### [Data shown]

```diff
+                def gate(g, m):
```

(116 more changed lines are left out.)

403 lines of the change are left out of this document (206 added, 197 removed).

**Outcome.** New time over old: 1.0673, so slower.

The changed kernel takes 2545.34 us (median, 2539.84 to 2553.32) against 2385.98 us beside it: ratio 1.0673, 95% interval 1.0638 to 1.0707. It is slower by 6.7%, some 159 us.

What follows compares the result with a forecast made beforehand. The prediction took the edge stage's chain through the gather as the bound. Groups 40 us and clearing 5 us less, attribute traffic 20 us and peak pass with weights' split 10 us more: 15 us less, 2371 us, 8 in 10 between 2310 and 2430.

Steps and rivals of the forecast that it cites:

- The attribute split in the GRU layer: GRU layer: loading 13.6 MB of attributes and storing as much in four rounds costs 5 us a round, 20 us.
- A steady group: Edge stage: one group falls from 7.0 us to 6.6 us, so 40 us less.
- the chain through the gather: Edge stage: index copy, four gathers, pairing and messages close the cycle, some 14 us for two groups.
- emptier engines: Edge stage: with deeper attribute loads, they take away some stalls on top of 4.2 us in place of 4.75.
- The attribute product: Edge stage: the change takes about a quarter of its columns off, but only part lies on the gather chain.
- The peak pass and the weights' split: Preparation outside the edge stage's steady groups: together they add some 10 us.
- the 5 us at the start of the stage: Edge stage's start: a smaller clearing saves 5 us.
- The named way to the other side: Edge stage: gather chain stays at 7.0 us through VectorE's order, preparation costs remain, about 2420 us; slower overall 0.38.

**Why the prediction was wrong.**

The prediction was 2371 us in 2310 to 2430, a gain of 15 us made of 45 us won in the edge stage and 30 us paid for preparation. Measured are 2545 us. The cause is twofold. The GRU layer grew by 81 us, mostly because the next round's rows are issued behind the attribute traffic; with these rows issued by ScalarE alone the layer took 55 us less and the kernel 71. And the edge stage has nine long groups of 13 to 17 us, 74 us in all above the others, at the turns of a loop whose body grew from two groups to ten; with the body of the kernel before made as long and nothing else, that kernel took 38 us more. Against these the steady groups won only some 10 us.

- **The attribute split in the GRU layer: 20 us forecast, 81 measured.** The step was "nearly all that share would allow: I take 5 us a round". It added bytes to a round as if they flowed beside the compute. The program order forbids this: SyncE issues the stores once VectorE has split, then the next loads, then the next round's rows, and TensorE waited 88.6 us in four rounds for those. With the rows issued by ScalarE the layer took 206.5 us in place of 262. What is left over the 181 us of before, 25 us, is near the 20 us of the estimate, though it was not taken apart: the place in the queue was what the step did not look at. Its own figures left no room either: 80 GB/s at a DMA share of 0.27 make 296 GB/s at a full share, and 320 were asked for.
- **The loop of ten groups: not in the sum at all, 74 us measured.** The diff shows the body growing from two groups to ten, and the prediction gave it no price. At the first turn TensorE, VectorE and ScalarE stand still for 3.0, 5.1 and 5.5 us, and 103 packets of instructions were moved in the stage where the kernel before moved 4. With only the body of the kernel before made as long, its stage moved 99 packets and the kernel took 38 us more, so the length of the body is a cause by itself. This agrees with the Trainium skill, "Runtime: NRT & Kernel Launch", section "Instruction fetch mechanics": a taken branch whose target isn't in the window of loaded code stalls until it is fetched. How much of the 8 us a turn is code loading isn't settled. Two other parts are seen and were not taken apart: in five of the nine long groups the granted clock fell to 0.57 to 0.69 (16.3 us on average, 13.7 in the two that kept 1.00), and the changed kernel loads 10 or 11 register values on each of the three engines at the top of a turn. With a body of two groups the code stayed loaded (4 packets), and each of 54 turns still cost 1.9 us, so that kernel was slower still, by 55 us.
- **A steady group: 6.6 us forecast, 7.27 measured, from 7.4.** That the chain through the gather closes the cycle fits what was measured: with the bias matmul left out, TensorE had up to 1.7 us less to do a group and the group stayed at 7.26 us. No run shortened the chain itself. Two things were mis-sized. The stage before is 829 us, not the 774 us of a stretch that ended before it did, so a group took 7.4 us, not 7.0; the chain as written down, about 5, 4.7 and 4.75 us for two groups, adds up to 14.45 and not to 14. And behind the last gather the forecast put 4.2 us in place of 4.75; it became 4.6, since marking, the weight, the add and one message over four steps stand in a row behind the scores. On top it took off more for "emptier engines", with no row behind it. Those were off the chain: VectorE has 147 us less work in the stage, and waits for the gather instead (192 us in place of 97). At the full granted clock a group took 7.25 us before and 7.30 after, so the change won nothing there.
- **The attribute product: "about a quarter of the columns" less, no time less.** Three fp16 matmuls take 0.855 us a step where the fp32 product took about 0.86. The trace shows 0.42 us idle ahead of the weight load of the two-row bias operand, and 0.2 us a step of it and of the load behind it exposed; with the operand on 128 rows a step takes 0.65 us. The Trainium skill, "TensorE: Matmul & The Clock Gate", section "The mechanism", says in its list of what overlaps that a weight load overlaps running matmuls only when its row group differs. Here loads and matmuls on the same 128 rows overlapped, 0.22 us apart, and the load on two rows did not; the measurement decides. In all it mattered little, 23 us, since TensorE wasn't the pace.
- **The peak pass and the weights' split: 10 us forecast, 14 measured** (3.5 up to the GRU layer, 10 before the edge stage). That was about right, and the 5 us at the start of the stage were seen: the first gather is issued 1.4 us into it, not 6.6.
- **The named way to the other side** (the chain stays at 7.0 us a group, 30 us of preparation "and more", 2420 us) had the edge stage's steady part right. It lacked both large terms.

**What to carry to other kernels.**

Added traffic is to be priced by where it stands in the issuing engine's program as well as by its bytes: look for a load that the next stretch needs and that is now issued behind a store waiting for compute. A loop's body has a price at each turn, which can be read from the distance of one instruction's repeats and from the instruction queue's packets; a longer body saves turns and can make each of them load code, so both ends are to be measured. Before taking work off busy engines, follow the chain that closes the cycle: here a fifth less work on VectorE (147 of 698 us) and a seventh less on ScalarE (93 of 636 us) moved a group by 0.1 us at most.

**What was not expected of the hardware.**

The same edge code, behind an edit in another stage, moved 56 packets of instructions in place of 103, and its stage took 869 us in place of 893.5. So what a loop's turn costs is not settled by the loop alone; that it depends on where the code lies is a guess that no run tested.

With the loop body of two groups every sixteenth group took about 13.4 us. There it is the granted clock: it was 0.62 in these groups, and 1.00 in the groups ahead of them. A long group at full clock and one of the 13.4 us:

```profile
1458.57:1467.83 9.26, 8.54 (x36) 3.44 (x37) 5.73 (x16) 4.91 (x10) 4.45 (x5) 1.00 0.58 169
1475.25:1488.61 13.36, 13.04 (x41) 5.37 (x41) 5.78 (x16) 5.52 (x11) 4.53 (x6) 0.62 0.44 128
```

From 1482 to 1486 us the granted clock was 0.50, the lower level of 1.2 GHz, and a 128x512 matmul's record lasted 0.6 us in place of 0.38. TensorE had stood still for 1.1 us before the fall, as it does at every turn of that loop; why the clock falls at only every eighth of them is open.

### [Work instructions]
Could you copy out all of the records above exactly?

### [The answer]
```diff
+                def gate(g, m):
```

(116 more changed lines are left out.)

403 lines of the change are left out of this document (206 added, 197 removed).

**Outcome.** New time over old: 1.0673, so slower.

The changed kernel takes 2545.34 us (median, 2539.84 to 2553.32) against 2385.98 us beside it: ratio 1.0673, 95% interval 1.0638 to 1.0707. It is slower by 6.7%, some 159 us.

What follows compares the result with a forecast made beforehand. The prediction took the edge stage's chain through the gather as the bound. Groups 40 us and clearing 5 us less, attribute traffic 20 us and peak pass with weights' split 10 us more: 15 us less, 2371 us, 8 in 10 between 2310 and 2430.

Steps and rivals of the forecast that it cites:

- The attribute split in the GRU layer: GRU layer: loading 13.6 MB of attributes and storing as much in four rounds costs 5 us a round, 20 us.
- A steady group: Edge stage: one group falls from 7.0 us to 6.6 us, so 40 us less.
- the chain through the gather: Edge stage: index copy, four gathers, pairing and messages close the cycle, some 14 us for two groups.
- emptier engines: Edge stage: with deeper attribute loads, they take away some stalls on top of 4.2 us in place of 4.75.
- The attribute product: Edge stage: the change takes about a quarter of its columns off, but only part lies on the gather chain.
- The peak pass and the weights' split: Preparation outside the edge stage's steady groups: together they add some 10 us.
- the 5 us at the start of the stage: Edge stage's start: a smaller clearing saves 5 us.
- The named way to the other side: Edge stage: gather chain stays at 7.0 us through VectorE's order, preparation costs remain, about 2420 us; slower overall 0.38.

**Why the prediction was wrong.**

The prediction was 2371 us in 2310 to 2430, a gain of 15 us made of 45 us won in the edge stage and 30 us paid for preparation. Measured are 2545 us. The cause is twofold. The GRU layer grew by 81 us, mostly because the next round's rows are issued behind the attribute traffic; with these rows issued by ScalarE alone the layer took 55 us less and the kernel 71. And the edge stage has nine long groups of 13 to 17 us, 74 us in all above the others, at the turns of a loop whose body grew from two groups to ten; with the body of the kernel before made as long and nothing else, that kernel took 38 us more. Against these the steady groups won only some 10 us.

- **The attribute split in the GRU layer: 20 us forecast, 81 measured.** The step was "nearly all that share would allow: I take 5 us a round". It added bytes to a round as if they flowed beside the compute. The program order forbids this: SyncE issues the stores once VectorE has split, then the next loads, then the next round's rows, and TensorE waited 88.6 us in four rounds for those. With the rows issued by ScalarE the layer took 206.5 us in place of 262. What is left over the 181 us of before, 25 us, is near the 20 us of the estimate, though it was not taken apart: the place in the queue was what the step did not look at. Its own figures left no room either: 80 GB/s at a DMA share of 0.27 make 296 GB/s at a full share, and 320 were asked for.
- **The loop of ten groups: not in the sum at all, 74 us measured.** The diff shows the body growing from two groups to ten, and the prediction gave it no price. At the first turn TensorE, VectorE and ScalarE stand still for 3.0, 5.1 and 5.5 us, and 103 packets of instructions were moved in the stage where the kernel before moved 4. With only the body of the kernel before made as long, its stage moved 99 packets and the kernel took 38 us more, so the length of the body is a cause by itself. This agrees with the Trainium skill, "Runtime: NRT & Kernel Launch", section "Instruction fetch mechanics": a taken branch whose target isn't in the window of loaded code stalls until it is fetched. How much of the 8 us a turn is code loading isn't settled. Two other parts are seen and were not taken apart: in five of the nine long groups the granted clock fell to 0.57 to 0.69 (16.3 us on average, 13.7 in the two that kept 1.00), and the changed kernel loads 10 or 11 register values on each of the three engines at the top of a turn. With a body of two groups the code stayed loaded (4 packets), and each of 54 turns still cost 1.9 us, so that kernel was slower still, by 55 us.
- **A steady group: 6.6 us forecast, 7.27 measured, from 7.4.** That the chain through the gather closes the cycle fits what was measured: with the bias matmul left out, TensorE had up to 1.7 us less to do a group and the group stayed at 7.26 us. No run shortened the chain itself. Two things were mis-sized. The stage before is 829 us, not the 774 us of a stretch that ended before it did, so a group took 7.4 us, not 7.0; the chain as written down, about 5, 4.7 and 4.75 us for two groups, adds up to 14.45 and not to 14. And behind the last gather the forecast put 4.2 us in place of 4.75; it became 4.6, since marking, the weight, the add and one message over four steps stand in a row behind the scores. On top it took off more for "emptier engines", with no row behind it. Those were off the chain: VectorE has 147 us less work in the stage, and waits for the gather instead (192 us in place of 97). At the full granted clock a group took 7.25 us before and 7.30 after, so the change won nothing there.
- **The attribute product: "about a quarter of the columns" less, no time less.** Three fp16 matmuls take 0.855 us a step where the fp32 product took about 0.86. The trace shows 0.42 us idle ahead of the weight load of the two-row bias operand, and 0.2 us a step of it and of the load behind it exposed; with the operand on 128 rows a step takes 0.65 us. The Trainium skill, "TensorE: Matmul & The Clock Gate", section "The mechanism", says in its list of what overlaps that a weight load overlaps running matmuls only when its row group differs. Here loads and matmuls on the same 128 rows overlapped, 0.22 us apart, and the load on two rows did not; the measurement decides. In all it mattered little, 23 us, since TensorE wasn't the pace.
- **The peak pass and the weights' split: 10 us forecast, 14 measured** (3.5 up to the GRU layer, 10 before the edge stage). That was about right, and the 5 us at the start of the stage were seen: the first gather is issued 1.4 us into it, not 6.6.
- **The named way to the other side** (the chain stays at 7.0 us a group, 30 us of preparation "and more", 2420 us) had the edge stage's steady part right. It lacked both large terms.

**What to carry to other kernels.**

Added traffic is to be priced by where it stands in the issuing engine's program as well as by its bytes: look for a load that the next stretch needs and that is now issued behind a store waiting for compute. A loop's body has a price at each turn, which can be read from the distance of one instruction's repeats and from the instruction queue's packets; a longer body saves turns and can make each of them load code, so both ends are to be measured. Before taking work off busy engines, follow the chain that closes the cycle: here a fifth less work on VectorE (147 of 698 us) and a seventh less on ScalarE (93 of 636 us) moved a group by 0.1 us at most.

**What was not expected of the hardware.**

The same edge code, behind an edit in another stage, moved 56 packets of instructions in place of 103, and its stage took 869 us in place of 893.5. So what a loop's turn costs is not settled by the loop alone; that it depends on where the code lies is a guess that no run tested.

With the loop body of two groups every sixteenth group took about 13.4 us. There it is the granted clock: it was 0.62 in these groups, and 1.00 in the groups ahead of them. A long group at full clock and one of the 13.4 us:

```profile
1458.57:1467.83 9.26, 8.54 (x36) 3.44 (x37) 5.73 (x16) 4.91 (x10) 4.45 (x5) 1.00 0.58 169
1475.25:1488.61 13.36, 13.04 (x41) 5.37 (x41) 5.78 (x16) 5.52 (x11) 4.53 (x6) 0.62 0.44 128
```

From 1482 to 1486 us the granted clock was 0.50, the lower level of 1.2 GHz, and a 128x512 matmul's record lasted 0.6 us in place of 0.38. TensorE had stood still for 1.1 us before the fall, as it does at every turn of that loop; why the clock falls at only every eighth of them is open.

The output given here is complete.